By contrast, Christine had painted the young windsurfer’s face as black as his wetsuit. At first glance it seemed as though perhaps she had intended to silhouette his form against the afternoon sun, but that wasn’t it. She had rendered the surfer smaller than her teacher had, cramming him into the left-hand corner of the canvas. Despite his small stature, he seemed as heavy as metal, like he might sink straight to the bottom of the lake were he to fall in. Completely devoid of any hint of an inner life, he seemed more like a robot than a human being.
The teacher’s painting, and Christine’s painting … Both were imbued with a disturbing quality. The teacher had drawn inspiration from the menacing air of the lake’s surface and had chosen to distort the shoreline with surreal undulations, while Christine had rendered the surfer like a dead man.
That afternoon, a surfboard was found washed up to the bank at another area of the lake. Still half in the water, the outhaul line connected to the boom was tangled in the thick brush at the water’s edge. The surfer was nowhere to be seen, but it didn’t take the police long to identify him as a U.C. Berkeley student. The missing boy had shared an apartment with a fellow student, and the roommate reported that the surfer had never returned home the night before. The roommate hadn’t thought much of it at the time since the other boy had frequently stayed out all night without checking in with anyone.
Counting the windsurfer, a total of five people had disappeared. No trace had been found of any of them to this day.
As Kitazawa ended his account, he paused for a moment before adding, “There appears to be a connection between these disappearances in the U.S. and the ones in Japan.

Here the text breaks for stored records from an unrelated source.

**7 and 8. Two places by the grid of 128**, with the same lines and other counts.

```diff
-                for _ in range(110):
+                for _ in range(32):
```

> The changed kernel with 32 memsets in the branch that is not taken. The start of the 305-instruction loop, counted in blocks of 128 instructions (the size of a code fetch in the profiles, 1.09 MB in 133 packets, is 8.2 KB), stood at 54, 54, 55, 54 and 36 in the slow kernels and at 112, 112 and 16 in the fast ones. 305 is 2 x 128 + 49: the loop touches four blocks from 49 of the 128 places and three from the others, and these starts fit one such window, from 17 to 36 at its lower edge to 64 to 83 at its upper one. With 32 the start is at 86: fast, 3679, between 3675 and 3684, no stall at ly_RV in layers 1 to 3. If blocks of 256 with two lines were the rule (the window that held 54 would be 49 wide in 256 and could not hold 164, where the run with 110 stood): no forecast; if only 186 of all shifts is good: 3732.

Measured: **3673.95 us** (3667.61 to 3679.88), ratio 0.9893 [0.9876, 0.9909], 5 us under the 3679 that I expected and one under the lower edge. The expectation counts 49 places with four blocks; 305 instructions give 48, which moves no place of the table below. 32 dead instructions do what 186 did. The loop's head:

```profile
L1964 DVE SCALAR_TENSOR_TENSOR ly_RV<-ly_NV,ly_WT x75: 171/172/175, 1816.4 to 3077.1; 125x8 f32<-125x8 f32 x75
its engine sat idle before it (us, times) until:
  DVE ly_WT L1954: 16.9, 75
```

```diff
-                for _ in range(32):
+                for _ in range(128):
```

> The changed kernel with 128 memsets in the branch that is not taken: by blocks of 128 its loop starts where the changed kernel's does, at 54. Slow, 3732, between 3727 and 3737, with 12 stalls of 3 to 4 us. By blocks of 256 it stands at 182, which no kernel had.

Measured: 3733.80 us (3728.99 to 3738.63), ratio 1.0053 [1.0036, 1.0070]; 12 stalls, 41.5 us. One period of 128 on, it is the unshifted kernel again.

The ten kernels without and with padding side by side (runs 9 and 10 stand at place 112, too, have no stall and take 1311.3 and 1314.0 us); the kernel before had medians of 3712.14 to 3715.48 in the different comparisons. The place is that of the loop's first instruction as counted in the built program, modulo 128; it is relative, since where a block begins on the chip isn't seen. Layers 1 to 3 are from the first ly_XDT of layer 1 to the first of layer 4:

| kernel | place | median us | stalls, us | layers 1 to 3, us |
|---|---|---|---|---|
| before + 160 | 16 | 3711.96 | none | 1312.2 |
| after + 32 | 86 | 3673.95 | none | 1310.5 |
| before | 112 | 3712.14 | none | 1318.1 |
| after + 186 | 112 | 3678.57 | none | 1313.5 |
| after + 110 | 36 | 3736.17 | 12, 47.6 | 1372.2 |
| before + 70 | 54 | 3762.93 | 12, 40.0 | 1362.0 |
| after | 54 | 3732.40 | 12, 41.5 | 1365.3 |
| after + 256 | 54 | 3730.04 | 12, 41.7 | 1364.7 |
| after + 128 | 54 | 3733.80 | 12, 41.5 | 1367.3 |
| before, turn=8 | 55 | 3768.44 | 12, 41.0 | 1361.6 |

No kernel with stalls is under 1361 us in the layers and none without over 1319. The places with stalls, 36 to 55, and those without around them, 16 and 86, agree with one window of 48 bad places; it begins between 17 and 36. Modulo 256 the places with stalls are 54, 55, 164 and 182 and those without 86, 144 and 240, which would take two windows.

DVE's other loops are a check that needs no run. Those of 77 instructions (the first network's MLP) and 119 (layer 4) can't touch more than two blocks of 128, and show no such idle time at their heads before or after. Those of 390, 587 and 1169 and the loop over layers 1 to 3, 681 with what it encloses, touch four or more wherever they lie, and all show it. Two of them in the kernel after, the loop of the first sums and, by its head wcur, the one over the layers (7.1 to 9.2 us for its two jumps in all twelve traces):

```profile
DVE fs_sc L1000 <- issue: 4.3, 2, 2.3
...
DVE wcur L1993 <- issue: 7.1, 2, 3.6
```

Or is it just coincidence? All of these mysterious, unnatural disappearances have taken place directly over a fault line.”
Kitazawa stopped there, waiting for the others to respond as he slowly took a seat on the sofa.

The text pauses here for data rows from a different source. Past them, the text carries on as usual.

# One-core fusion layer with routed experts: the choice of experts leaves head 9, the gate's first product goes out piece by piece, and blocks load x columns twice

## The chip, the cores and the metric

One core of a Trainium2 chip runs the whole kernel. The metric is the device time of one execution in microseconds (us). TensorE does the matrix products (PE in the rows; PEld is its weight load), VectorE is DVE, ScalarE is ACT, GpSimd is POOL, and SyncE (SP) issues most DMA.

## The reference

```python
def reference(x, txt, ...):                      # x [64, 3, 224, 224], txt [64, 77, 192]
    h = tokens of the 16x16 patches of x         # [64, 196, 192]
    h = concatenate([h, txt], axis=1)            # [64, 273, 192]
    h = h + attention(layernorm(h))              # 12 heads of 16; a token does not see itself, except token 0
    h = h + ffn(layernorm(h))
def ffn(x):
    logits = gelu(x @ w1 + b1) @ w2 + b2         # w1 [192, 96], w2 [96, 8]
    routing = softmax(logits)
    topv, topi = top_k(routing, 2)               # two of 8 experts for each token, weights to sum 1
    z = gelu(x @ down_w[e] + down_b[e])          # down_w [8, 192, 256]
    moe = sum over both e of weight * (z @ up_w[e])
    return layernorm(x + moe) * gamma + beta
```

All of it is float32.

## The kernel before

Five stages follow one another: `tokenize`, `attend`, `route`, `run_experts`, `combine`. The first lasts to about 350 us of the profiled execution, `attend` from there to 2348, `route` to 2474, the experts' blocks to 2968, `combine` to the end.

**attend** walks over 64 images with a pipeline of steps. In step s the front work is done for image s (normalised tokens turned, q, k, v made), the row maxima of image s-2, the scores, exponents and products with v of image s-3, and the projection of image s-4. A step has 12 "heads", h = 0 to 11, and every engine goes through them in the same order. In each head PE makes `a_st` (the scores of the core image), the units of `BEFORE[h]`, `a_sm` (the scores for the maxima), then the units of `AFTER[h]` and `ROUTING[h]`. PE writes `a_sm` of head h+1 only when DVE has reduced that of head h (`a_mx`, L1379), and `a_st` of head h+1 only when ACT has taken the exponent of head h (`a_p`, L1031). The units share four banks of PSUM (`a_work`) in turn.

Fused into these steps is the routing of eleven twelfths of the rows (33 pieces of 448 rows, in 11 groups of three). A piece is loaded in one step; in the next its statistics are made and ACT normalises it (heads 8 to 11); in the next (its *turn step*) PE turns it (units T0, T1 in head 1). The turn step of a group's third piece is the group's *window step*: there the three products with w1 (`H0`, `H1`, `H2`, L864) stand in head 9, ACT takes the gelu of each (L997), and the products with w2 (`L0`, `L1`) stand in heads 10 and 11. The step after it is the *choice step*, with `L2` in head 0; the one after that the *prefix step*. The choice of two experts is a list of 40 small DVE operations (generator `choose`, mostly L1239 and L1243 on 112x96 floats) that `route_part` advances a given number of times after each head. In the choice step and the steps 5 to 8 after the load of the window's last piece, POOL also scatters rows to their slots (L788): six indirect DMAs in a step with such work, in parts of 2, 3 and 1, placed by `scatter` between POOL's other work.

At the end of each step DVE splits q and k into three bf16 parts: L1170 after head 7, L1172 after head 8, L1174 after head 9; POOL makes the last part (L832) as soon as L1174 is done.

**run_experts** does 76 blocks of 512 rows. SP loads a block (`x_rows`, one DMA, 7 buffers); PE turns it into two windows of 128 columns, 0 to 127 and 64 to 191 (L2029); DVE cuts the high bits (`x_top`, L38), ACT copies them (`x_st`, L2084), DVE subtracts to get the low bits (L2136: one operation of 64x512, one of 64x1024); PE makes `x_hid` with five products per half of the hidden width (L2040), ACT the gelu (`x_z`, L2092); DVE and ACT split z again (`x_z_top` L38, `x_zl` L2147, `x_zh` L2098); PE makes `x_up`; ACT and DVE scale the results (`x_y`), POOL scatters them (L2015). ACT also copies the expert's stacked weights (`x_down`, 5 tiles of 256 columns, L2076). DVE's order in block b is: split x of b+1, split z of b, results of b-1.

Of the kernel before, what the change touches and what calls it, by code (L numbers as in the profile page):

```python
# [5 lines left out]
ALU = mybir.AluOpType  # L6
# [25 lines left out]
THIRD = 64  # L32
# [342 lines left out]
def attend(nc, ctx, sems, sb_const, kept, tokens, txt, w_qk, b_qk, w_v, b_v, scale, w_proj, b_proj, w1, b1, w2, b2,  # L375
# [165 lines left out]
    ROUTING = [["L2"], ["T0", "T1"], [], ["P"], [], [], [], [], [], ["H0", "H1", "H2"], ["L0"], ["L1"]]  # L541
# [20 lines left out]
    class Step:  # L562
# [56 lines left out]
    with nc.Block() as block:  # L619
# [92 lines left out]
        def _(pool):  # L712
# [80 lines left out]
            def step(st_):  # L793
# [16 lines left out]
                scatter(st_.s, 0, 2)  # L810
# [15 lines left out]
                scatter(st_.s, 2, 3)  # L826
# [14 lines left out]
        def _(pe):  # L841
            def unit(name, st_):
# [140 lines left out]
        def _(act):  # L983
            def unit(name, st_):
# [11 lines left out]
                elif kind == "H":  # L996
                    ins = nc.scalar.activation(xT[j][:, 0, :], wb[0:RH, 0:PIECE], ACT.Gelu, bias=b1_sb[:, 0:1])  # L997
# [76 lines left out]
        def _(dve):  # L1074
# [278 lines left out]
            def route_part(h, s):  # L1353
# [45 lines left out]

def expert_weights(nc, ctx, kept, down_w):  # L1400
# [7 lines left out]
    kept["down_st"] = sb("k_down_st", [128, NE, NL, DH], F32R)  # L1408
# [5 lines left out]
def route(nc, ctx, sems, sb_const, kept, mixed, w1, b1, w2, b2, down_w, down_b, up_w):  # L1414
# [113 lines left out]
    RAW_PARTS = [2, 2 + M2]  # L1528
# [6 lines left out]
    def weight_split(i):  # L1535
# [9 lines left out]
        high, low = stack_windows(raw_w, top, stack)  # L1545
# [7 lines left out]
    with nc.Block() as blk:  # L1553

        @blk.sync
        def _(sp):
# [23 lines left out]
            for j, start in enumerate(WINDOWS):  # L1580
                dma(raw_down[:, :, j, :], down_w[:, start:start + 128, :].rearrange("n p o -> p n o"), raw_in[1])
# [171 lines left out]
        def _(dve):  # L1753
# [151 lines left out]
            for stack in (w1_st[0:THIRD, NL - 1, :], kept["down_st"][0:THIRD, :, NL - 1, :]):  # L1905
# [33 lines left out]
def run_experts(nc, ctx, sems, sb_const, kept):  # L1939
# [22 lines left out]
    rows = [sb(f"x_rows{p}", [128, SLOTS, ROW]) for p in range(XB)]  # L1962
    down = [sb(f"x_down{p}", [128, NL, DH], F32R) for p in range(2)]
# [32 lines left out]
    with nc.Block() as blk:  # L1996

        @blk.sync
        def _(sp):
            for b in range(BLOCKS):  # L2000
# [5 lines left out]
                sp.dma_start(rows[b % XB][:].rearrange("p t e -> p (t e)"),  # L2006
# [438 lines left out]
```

The computer monitor still showed the map of the suburbs of San Francisco, but nobody was looking at it anymore. It was clear that Kitazawa’s story wasn’t a lie or an exaggeration. He had simply presented the facts, pure and simple. But all three of them were at a loss for words. They had no idea how a geological phenomenon like a fault line could play a part in human disappearances.
Before starting grade school, Saeko had spent most of her summers with her paternal grandparents. Built in a traditional Japanese style, their home stood on a large lot, lush with greenery, behind the Atami Kinomiya train station. The garden exuded a heady scent of earth and the wind often brought in gusts of salty sea air, muffling the mountain’s own scent. On the other side of the hedge that enclosed their property, there ran a small brook called Ito Creek whose soft susurrations seemed to cool the air. Whenever Saeko’s father could get time away from his job, he had enjoyed taking Saeko fishing there.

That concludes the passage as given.